How much latency is there between the two VMs, and what was the instantaneous throughput like at the end of the test? The discrepancy between localhost and "real world" is interesting, and hints at significant room for improvement in our congestion controller, which is known to have a few significant TODOs still (e.g. HyStart for Cubic). Which congestion controller did you use? Did you try the experimental BBR impl?

burdges commented 1 year ago

I've heard claims the congestion controller winds up being some application specific black magic that Google never explains, but maybe you guys understand better the underlying concerns there?

Ralith commented 1 year ago

I'm not sure what you mean. Quinn implements three different congestion controllers (New Reno, Cubic, and BBRv1), all of which are fairly well documented in the literature. The underlying logic is very similar to that used in the Linux kernel TCP implementation, but there's a few optimizations to Cubic that we haven't implemented yet.

kpp commented 1 year ago

@elenaf9 these are for https://github.com/libp2p/rust-libp2p/pull/2801. I will re-do it for the master branch too.

kpp commented 1 year ago

https://github.com/libp2p/rust-libp2p/pull/3454 is merged

kpp commented 1 year ago

QUIC is added to rust-libp2p: https://github.com/libp2p/rust-libp2p/issues/2883#issuecomment-1705623809

burdges commented 1 year ago

I'd assume the benchmarks remain pretty lackluster?

mxinden commented 1 year ago

I'd assume the benchmarks remain pretty lackluster?

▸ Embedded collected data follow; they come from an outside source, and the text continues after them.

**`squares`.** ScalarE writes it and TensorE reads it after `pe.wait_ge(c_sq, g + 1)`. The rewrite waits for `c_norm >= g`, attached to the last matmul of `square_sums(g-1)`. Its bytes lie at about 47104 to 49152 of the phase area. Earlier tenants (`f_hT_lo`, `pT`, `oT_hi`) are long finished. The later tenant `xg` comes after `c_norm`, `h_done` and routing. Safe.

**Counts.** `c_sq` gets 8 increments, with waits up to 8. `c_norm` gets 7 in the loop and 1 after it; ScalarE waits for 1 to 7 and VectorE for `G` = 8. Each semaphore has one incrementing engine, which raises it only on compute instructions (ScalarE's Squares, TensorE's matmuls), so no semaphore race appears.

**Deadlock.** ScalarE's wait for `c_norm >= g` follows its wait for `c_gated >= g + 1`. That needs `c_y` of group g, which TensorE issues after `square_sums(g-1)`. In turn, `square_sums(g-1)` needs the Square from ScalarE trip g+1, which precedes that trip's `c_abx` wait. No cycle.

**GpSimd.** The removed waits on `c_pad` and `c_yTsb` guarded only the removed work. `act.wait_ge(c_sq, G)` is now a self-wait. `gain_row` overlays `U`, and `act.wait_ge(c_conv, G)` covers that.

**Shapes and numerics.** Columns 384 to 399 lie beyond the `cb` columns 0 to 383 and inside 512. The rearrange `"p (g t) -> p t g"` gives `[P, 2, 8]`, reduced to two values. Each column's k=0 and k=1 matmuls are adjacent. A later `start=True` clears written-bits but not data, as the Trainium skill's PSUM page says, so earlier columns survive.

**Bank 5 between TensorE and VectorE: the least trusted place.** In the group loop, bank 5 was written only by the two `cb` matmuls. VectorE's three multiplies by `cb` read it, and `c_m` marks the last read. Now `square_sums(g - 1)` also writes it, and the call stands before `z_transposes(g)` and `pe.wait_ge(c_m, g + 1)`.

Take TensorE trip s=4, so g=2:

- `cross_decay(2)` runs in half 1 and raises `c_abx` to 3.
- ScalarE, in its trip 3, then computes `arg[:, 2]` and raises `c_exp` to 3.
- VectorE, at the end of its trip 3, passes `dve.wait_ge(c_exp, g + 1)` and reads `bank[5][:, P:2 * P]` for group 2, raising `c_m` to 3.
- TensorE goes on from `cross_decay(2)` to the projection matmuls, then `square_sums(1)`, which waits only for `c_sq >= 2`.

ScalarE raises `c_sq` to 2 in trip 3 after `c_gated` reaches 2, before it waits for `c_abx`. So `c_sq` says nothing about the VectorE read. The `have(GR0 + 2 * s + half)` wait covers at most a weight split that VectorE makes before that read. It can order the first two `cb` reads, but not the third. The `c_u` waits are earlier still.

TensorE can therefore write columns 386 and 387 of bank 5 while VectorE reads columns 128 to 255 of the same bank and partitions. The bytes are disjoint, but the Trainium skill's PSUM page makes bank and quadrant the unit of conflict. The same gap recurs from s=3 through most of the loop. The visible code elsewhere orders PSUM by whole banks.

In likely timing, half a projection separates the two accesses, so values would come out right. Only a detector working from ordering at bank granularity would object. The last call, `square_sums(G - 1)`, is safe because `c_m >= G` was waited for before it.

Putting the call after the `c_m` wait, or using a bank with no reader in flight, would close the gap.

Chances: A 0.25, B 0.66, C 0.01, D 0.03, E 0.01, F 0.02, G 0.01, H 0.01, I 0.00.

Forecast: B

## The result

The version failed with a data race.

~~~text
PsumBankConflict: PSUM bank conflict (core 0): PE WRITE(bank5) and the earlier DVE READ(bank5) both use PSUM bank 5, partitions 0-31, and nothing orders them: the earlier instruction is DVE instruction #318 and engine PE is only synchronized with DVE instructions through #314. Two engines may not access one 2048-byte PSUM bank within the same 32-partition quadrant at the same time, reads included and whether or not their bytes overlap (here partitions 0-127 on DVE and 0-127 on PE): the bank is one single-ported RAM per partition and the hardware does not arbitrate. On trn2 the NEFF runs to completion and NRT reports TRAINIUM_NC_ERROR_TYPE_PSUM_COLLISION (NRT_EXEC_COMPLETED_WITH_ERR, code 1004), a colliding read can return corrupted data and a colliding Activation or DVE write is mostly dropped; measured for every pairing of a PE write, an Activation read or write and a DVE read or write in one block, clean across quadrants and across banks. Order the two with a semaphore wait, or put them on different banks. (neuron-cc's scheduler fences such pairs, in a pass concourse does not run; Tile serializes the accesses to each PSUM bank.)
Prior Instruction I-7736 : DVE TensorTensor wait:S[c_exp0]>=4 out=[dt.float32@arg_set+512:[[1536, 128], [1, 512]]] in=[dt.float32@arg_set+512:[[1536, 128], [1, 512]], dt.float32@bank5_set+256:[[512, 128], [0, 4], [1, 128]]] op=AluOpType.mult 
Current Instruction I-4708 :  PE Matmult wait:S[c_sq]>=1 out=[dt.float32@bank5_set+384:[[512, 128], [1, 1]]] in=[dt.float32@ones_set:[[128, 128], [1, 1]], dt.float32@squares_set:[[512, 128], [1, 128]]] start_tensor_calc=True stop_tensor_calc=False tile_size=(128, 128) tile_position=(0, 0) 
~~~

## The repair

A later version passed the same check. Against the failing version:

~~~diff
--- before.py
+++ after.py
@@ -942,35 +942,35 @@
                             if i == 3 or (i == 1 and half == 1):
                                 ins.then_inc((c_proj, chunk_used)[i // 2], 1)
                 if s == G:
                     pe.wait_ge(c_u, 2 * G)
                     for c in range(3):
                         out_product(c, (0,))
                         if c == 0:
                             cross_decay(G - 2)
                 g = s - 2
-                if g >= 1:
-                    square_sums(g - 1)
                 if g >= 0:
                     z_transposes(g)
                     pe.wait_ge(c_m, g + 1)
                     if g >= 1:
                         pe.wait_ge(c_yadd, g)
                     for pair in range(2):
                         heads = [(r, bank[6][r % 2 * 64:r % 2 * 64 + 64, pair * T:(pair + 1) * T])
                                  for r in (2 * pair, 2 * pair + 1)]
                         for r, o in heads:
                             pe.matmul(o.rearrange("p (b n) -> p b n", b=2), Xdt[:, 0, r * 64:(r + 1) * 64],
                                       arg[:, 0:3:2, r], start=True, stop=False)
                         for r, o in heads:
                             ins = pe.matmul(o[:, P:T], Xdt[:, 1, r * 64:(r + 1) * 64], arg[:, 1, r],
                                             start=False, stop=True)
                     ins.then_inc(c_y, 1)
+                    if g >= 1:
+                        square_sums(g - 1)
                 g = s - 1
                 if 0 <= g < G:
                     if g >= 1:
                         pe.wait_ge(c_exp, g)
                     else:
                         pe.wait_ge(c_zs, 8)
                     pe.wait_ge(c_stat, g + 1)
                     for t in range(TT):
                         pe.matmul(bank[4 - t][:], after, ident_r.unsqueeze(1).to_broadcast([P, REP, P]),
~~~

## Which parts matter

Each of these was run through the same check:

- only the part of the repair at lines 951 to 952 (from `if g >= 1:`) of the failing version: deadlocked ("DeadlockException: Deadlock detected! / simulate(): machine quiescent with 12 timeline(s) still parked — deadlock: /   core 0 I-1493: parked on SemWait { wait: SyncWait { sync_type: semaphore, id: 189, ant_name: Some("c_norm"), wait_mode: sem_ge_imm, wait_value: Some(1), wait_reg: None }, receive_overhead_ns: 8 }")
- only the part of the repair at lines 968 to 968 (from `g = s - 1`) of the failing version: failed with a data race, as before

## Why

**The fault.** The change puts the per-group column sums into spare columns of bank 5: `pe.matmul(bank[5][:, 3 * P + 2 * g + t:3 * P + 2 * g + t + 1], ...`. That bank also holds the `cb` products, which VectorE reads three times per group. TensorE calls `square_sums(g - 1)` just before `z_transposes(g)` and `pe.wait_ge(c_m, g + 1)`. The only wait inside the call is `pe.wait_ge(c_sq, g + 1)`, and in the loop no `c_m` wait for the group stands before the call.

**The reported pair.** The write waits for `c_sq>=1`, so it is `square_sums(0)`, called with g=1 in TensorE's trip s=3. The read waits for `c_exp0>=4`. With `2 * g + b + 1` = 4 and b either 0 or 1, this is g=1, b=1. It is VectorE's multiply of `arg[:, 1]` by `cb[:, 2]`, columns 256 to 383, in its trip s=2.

@burdges the latest libp2p-quic offers a ~10x throughput improvement compared to libp2p-tcp on a single connection single stream benchmark.

Validated via https://github.com/libp2p/test-plans/tree/master/perf

Expect more metrics to come. But at this point, I don't see a reason why to be pessimistic about libp2p-quic's performance characteristics.

Ralith commented 1 year ago

I believe they're thinking of the numbers at https://github.com/paritytech/polkadot-sdk/issues/536#issuecomment-1691857046, which suggest overly pessimistic congestion controller behavior when there's significant latency, which tends to not be reflected by loopback tests. The details I asked for in https://github.com/paritytech/polkadot-sdk/issues/536#issuecomment-1691857065 could help drive further investigation.

Of course, those older numbers were also worse than TCP, so maybe they're just obsolete.